そもそも、このクラスの“3強”に挑むに当たって、新参者のジュリアがライバルと同じようなクルマ作りをしていたのでは、存在感を主張できずに埋もれてしまう。そこでジュリアは、ライバルとの明確な違いを主張すべく、スポーティという要素をひときわ磨き込んできたのである。
■460万円のエントリーグレードはコスパが高い
そんなジュリアが、先頃マイナーチェンジを受けた。ポイントは、装備のグレードアップと先進安全装備の充実、そして、買い得感の高い新グレードの追加という3点だ。
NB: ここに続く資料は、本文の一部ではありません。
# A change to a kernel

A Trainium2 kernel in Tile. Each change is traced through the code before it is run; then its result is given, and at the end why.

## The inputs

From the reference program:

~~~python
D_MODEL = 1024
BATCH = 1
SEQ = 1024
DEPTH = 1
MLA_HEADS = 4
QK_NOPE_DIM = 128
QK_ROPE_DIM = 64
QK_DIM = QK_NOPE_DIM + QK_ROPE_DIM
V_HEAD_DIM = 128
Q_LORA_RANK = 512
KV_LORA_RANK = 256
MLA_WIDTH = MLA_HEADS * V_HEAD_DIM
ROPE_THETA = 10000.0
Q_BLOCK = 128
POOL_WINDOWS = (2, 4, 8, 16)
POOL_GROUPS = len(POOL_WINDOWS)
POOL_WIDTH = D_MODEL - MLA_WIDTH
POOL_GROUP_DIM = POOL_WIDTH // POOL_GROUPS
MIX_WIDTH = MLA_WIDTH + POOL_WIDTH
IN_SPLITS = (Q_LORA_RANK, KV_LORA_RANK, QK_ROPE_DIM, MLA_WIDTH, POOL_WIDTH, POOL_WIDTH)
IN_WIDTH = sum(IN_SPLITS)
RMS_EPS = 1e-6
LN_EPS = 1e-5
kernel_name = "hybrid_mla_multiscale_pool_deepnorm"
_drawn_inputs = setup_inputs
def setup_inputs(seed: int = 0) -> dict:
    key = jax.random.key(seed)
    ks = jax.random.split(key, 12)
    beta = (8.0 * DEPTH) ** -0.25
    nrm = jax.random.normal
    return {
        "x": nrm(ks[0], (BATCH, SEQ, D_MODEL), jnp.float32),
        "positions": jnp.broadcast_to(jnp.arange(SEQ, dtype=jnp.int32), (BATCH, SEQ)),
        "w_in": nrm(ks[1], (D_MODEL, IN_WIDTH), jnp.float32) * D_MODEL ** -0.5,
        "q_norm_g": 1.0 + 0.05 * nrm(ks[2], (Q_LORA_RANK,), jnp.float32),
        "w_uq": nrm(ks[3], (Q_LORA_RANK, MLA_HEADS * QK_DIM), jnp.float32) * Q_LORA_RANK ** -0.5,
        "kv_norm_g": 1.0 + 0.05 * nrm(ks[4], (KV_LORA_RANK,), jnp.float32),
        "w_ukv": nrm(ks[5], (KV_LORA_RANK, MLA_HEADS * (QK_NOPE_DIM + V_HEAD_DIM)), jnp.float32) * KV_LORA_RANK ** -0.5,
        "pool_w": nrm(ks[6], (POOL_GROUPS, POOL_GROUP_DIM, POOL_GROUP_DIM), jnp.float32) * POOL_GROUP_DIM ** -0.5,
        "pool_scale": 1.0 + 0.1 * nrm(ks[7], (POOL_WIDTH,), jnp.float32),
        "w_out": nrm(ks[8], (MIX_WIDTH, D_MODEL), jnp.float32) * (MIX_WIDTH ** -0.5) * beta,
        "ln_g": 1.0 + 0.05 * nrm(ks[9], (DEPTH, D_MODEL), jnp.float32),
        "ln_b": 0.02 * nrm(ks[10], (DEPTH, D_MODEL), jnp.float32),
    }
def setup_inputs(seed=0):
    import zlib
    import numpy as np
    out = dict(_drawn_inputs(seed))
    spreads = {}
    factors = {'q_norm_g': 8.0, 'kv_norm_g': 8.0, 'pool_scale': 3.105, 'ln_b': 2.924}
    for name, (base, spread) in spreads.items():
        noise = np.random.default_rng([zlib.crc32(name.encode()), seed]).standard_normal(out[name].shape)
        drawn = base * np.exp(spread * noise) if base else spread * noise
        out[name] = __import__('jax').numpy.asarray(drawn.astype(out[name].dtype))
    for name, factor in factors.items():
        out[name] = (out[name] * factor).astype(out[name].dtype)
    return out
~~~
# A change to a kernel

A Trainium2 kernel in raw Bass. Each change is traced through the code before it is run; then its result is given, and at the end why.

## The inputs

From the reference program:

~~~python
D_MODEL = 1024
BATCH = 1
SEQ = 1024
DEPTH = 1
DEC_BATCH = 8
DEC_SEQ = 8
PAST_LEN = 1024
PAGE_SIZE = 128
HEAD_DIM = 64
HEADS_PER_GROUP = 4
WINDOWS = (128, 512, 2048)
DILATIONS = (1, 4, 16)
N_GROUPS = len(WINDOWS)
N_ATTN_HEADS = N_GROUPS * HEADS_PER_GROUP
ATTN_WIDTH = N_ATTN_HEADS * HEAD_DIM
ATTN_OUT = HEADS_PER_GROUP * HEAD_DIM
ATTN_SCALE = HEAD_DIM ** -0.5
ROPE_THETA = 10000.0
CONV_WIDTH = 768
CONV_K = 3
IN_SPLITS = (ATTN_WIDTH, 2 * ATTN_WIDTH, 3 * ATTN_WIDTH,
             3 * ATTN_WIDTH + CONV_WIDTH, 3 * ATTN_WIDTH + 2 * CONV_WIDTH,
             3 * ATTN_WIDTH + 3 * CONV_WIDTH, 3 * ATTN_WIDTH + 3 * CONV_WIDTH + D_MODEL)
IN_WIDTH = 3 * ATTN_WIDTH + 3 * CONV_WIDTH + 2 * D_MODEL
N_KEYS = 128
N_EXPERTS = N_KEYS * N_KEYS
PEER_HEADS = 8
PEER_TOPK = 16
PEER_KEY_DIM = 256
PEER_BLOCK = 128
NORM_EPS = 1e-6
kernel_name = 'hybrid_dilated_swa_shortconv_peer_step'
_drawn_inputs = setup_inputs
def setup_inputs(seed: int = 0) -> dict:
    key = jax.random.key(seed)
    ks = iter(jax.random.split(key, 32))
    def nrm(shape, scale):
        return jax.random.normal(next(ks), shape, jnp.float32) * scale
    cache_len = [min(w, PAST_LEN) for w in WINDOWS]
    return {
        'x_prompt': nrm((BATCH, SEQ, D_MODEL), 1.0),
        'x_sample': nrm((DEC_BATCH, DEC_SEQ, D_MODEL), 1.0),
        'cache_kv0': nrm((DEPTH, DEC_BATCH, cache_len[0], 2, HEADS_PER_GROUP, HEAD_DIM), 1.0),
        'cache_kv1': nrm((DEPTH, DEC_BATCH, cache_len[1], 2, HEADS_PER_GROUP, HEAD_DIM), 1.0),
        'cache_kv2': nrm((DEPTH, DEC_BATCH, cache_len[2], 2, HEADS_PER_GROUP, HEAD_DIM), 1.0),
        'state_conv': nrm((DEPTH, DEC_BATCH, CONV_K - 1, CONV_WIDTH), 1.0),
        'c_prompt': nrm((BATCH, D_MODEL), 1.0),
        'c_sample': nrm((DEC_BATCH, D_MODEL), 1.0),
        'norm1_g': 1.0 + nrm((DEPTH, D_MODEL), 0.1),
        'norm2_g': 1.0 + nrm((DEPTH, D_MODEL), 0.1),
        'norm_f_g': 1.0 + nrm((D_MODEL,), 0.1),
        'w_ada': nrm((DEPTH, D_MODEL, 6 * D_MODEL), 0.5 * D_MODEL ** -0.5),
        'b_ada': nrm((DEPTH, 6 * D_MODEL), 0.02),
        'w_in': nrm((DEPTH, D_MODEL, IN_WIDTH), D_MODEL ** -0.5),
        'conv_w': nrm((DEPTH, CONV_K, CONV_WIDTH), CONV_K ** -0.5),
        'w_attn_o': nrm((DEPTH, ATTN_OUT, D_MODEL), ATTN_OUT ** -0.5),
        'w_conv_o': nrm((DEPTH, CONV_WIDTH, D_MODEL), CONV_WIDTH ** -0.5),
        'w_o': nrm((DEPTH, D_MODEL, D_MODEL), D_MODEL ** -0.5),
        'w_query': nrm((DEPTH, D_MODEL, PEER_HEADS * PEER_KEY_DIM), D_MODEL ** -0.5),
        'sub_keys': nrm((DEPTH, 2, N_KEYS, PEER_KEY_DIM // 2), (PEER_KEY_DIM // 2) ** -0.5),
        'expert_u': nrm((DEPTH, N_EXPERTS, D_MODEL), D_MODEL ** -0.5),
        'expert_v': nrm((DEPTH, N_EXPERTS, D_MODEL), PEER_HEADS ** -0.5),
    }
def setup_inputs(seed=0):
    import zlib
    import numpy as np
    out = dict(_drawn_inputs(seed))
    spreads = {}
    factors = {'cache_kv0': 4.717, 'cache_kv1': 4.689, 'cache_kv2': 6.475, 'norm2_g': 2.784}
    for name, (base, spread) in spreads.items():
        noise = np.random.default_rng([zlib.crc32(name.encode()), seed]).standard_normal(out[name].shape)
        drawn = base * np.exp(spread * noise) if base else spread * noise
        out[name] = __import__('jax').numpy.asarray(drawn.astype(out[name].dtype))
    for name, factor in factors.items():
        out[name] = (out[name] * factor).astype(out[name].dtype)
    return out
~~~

まず、装備のグレードアップに関して見逃せないのは、待望のカーナビが組み込まれたこと。実はジュリアには、これまでカーナビがビルトインされていなかったのだ。もちろん、スマホを接続することにより、車載モニターでAndroid AutoやApple CarPlayを経由してGoogle Mapなどの地図アプリを使えていたから、実質的に困ることはなかった。とはいえ、ライバル各車はカーナビがついていて当たり前の状況。そのため販売現場には「500万円のクルマなのにナビがないの? ライバルには標準でついているのに」なんて声が多く寄せられたことだろう。ひと昔前のイタリア車では想像もできなかったことだが、ついにそんな声とも無縁になったのだ。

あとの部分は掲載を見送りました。